* [EXERCISE INSTRUCTIONS] Nothing but the lines from the one containing "Core 0: PL is" through the end of the data should be output, each reproduced exactly.

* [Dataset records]
+ + +

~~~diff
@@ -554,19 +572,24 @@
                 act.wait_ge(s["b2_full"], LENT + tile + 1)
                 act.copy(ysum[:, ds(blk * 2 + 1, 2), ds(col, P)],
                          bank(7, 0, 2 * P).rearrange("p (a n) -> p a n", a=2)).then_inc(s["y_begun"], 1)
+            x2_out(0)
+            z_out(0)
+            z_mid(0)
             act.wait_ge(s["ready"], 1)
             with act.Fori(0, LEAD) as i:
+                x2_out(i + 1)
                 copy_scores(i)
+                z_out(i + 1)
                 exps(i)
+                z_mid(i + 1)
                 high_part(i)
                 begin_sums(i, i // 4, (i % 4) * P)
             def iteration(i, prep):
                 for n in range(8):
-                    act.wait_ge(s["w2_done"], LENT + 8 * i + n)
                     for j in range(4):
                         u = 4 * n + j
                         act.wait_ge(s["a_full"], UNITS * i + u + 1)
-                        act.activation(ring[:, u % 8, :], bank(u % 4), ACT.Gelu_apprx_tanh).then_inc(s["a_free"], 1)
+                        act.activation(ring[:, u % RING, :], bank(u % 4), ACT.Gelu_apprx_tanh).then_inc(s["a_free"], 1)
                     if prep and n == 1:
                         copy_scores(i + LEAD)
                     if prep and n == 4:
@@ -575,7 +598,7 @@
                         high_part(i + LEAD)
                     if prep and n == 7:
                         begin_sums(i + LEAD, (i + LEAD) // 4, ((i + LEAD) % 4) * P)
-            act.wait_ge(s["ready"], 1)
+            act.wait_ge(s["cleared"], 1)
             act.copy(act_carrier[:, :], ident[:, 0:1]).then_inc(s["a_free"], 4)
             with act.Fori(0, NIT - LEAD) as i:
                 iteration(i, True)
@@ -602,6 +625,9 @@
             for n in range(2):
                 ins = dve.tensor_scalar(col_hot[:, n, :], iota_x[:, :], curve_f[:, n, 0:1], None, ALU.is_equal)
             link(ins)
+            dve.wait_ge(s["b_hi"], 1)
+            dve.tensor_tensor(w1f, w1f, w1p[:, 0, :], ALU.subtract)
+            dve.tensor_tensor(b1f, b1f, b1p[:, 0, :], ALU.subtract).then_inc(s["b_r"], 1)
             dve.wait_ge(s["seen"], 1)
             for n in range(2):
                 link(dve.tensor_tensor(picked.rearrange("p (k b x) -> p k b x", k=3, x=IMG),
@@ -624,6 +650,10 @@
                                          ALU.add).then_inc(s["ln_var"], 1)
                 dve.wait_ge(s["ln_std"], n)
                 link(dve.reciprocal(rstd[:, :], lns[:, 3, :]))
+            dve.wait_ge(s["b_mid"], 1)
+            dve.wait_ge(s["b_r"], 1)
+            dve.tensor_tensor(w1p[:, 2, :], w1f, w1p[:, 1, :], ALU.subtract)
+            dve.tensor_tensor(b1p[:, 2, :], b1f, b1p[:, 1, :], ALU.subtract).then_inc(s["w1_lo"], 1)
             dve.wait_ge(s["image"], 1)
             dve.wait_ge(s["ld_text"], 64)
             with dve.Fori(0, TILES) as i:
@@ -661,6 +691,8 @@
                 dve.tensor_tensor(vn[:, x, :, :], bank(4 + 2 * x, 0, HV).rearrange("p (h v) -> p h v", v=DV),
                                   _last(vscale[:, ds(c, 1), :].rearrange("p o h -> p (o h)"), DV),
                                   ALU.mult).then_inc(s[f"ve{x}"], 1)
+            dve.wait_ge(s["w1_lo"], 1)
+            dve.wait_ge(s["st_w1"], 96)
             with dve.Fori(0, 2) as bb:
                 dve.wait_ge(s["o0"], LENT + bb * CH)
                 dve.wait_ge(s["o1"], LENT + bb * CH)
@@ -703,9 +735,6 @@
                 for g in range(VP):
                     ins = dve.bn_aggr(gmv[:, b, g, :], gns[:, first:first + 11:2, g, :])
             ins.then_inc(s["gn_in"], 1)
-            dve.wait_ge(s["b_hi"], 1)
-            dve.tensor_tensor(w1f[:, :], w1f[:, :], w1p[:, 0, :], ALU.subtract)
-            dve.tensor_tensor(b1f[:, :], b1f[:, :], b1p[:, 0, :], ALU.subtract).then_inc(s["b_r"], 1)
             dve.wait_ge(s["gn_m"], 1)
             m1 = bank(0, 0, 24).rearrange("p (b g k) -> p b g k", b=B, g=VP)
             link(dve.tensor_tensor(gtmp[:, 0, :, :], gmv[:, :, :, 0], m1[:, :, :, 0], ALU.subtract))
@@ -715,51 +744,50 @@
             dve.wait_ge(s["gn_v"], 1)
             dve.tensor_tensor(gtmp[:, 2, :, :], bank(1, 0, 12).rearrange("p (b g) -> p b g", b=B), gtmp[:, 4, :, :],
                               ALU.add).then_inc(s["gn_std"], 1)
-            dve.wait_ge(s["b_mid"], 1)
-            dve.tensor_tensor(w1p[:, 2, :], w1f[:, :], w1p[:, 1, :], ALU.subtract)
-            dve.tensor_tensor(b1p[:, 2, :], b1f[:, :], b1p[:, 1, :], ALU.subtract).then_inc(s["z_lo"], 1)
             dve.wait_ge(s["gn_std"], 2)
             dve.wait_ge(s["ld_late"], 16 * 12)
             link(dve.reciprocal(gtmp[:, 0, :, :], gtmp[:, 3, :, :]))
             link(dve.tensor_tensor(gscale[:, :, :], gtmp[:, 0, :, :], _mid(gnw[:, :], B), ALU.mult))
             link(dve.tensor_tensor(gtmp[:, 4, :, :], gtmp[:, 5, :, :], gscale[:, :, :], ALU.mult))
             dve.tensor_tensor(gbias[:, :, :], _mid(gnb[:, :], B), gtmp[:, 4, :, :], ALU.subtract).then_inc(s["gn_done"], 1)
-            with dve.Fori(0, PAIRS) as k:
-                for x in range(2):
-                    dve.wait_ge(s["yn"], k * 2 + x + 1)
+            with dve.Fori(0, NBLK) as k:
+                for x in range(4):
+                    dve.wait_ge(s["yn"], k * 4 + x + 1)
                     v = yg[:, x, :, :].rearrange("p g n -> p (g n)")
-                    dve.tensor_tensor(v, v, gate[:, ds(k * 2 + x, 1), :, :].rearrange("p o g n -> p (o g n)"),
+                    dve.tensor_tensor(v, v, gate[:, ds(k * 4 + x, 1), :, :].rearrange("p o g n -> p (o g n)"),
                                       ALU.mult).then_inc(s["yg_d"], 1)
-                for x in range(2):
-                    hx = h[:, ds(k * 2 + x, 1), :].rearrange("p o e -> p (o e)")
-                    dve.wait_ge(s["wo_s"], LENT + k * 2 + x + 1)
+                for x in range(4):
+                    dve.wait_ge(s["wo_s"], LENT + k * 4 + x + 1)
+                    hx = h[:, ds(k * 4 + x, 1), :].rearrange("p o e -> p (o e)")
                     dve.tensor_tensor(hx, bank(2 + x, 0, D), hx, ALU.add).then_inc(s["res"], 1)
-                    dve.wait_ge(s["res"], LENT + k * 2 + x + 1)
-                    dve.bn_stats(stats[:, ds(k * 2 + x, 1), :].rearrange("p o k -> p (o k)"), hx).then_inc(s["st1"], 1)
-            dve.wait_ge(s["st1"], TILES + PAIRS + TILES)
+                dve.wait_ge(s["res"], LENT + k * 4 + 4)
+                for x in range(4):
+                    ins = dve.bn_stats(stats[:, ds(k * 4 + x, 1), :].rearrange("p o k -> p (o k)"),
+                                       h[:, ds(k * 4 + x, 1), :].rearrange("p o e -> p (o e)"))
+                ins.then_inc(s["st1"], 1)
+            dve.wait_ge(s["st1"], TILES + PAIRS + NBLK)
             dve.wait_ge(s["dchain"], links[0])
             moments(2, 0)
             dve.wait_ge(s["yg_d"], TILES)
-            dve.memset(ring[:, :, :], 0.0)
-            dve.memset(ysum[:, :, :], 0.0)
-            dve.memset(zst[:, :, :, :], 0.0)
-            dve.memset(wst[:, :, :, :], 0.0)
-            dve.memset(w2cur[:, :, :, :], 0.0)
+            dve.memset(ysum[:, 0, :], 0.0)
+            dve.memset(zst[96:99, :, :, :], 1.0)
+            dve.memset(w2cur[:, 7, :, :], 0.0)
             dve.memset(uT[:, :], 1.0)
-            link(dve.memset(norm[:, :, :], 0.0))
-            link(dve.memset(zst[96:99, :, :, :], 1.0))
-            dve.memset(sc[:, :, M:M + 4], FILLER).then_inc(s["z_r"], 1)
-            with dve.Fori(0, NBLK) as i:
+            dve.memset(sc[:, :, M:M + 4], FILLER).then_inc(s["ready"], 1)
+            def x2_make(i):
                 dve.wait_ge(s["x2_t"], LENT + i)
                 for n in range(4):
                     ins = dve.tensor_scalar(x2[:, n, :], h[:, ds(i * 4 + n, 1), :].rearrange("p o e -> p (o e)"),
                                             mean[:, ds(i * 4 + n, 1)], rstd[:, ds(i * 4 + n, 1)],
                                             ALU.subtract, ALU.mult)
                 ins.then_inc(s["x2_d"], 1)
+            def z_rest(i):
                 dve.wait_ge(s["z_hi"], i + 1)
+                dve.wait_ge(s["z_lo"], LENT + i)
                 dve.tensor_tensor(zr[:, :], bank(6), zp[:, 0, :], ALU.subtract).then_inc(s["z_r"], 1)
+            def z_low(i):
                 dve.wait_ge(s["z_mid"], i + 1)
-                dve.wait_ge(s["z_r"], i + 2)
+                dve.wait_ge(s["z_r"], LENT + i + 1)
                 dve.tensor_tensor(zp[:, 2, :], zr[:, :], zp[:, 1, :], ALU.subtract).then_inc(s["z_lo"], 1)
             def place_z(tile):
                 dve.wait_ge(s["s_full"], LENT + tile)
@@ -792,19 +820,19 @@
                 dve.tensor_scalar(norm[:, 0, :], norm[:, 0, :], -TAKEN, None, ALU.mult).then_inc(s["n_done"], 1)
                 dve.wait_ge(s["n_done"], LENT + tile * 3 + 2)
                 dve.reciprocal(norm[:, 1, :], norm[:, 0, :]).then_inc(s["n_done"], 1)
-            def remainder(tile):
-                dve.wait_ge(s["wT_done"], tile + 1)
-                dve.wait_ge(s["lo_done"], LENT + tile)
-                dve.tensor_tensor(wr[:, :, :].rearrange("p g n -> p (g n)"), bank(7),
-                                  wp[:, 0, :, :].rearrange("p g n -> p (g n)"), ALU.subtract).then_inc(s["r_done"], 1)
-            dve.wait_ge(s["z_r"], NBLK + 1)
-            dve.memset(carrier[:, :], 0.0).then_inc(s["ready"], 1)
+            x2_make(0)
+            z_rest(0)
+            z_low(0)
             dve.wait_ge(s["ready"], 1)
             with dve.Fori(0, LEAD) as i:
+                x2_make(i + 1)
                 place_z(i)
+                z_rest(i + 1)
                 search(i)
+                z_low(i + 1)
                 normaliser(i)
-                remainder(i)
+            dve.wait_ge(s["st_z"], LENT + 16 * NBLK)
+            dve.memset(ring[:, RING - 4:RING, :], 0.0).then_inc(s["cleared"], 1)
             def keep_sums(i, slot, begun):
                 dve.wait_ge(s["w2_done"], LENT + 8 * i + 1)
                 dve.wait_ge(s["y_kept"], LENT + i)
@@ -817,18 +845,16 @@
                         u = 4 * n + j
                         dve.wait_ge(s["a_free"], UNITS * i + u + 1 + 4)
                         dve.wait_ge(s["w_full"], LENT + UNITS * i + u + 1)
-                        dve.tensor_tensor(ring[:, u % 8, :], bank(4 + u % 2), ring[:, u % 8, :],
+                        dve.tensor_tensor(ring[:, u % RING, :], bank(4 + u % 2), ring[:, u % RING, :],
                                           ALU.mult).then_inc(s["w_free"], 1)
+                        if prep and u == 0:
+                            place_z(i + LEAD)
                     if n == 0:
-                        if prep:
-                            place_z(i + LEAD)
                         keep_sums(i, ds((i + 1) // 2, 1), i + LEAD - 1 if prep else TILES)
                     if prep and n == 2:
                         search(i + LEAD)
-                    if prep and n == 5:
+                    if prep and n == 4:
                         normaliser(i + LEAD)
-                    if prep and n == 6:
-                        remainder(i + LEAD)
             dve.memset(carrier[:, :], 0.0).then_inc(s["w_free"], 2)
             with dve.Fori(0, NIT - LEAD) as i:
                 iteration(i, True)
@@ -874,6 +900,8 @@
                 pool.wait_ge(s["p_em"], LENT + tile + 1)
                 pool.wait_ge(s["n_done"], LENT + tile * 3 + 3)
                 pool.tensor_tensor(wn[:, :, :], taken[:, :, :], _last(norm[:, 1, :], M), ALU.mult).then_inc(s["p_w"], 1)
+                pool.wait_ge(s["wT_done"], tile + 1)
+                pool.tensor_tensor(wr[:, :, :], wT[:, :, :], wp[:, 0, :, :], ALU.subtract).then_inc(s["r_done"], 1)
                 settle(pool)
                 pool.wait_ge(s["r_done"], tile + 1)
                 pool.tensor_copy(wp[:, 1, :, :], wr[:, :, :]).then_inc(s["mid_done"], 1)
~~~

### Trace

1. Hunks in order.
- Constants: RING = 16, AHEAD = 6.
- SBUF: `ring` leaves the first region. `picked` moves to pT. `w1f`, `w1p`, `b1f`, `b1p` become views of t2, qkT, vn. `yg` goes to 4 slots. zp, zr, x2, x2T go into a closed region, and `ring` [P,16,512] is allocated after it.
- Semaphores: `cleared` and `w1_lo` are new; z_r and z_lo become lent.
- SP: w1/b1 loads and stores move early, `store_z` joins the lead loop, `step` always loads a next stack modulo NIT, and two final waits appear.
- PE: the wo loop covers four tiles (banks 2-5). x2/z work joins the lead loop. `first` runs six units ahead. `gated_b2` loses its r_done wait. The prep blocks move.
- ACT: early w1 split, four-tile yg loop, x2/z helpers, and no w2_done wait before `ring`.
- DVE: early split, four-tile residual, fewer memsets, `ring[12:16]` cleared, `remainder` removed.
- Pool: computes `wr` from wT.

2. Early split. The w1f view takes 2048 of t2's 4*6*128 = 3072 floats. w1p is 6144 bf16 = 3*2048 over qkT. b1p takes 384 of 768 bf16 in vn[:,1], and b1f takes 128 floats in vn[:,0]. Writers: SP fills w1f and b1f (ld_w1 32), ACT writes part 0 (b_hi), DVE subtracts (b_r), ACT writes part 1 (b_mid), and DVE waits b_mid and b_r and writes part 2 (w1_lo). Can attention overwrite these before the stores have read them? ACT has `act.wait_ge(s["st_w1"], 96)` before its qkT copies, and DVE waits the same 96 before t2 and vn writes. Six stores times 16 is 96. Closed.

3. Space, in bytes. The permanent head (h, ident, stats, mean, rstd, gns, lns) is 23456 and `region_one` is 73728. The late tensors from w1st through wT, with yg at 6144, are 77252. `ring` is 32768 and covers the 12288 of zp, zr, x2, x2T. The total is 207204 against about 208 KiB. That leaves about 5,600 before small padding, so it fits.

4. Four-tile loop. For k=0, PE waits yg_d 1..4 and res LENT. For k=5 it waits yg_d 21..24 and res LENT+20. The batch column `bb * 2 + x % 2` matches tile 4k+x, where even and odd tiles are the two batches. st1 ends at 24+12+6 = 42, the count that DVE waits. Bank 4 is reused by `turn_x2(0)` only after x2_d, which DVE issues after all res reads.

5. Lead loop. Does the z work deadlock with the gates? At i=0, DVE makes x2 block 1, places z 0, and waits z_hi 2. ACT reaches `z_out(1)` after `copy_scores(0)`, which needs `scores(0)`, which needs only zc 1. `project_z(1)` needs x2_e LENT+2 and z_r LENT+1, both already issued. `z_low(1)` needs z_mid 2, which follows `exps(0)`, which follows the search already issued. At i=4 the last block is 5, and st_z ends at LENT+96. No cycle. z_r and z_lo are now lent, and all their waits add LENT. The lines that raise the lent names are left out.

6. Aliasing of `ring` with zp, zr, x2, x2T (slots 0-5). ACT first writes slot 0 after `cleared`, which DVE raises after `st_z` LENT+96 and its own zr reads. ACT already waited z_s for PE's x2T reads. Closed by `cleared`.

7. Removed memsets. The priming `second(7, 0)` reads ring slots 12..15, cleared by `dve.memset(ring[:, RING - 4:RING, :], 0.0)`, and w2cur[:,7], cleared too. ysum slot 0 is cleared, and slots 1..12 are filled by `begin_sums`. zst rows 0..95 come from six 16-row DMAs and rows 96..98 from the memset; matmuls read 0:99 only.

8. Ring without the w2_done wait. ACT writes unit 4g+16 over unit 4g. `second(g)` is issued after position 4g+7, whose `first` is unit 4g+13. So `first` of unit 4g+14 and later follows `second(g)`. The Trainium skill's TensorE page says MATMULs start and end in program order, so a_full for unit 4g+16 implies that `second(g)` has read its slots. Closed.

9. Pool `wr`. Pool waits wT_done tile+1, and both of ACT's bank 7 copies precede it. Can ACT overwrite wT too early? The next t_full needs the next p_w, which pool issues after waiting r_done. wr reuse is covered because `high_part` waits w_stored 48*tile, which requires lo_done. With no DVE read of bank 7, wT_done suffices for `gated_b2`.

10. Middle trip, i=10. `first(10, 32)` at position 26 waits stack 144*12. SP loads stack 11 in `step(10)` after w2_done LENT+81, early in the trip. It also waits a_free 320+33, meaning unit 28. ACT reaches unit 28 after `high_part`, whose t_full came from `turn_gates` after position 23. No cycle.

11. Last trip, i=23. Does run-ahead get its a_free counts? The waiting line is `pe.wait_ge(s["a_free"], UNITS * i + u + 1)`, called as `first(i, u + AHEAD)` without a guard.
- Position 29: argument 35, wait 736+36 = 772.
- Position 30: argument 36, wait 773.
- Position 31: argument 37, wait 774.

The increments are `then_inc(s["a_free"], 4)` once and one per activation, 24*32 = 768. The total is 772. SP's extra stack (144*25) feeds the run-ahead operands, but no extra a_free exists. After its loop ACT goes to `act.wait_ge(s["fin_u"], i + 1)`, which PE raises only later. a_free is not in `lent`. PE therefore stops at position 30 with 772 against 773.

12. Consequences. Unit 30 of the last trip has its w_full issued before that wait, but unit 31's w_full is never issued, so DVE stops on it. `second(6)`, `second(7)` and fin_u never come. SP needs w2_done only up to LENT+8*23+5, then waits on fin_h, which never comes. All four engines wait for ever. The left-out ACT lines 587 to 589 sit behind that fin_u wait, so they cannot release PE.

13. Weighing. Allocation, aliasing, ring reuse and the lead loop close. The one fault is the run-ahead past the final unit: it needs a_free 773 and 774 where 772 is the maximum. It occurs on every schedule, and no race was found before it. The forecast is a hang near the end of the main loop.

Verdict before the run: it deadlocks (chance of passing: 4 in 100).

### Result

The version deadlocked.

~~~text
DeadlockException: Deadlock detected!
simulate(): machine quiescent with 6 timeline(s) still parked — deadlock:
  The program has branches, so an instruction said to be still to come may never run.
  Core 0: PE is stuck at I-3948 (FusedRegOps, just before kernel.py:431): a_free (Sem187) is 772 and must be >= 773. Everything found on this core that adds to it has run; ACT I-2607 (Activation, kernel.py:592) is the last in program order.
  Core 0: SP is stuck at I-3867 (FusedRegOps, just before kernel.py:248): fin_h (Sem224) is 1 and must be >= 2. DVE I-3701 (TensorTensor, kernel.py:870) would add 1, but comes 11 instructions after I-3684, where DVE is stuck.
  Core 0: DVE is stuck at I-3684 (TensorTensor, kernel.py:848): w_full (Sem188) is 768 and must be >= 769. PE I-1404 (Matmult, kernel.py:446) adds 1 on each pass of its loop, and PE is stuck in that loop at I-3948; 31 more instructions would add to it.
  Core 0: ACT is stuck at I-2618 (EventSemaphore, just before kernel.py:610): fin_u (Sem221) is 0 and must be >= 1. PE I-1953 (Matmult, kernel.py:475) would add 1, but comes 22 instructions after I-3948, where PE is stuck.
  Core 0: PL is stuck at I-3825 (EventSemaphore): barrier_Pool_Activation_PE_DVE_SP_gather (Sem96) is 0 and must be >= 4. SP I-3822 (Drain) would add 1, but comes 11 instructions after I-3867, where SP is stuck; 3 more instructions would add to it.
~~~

+ + +

* [RESPONSE AREA]
  Core 0: PL is stuck at I-3825 (EventSemaphore): barrier_Pool_Activation_PE_DVE_SP_gather (Sem96) is 0 and must be >= 4. SP I-3822 (Drain) would add 1, but comes 11 instructions after I-3867, where SP is stuck; 3 more instructions would add to it.
~~~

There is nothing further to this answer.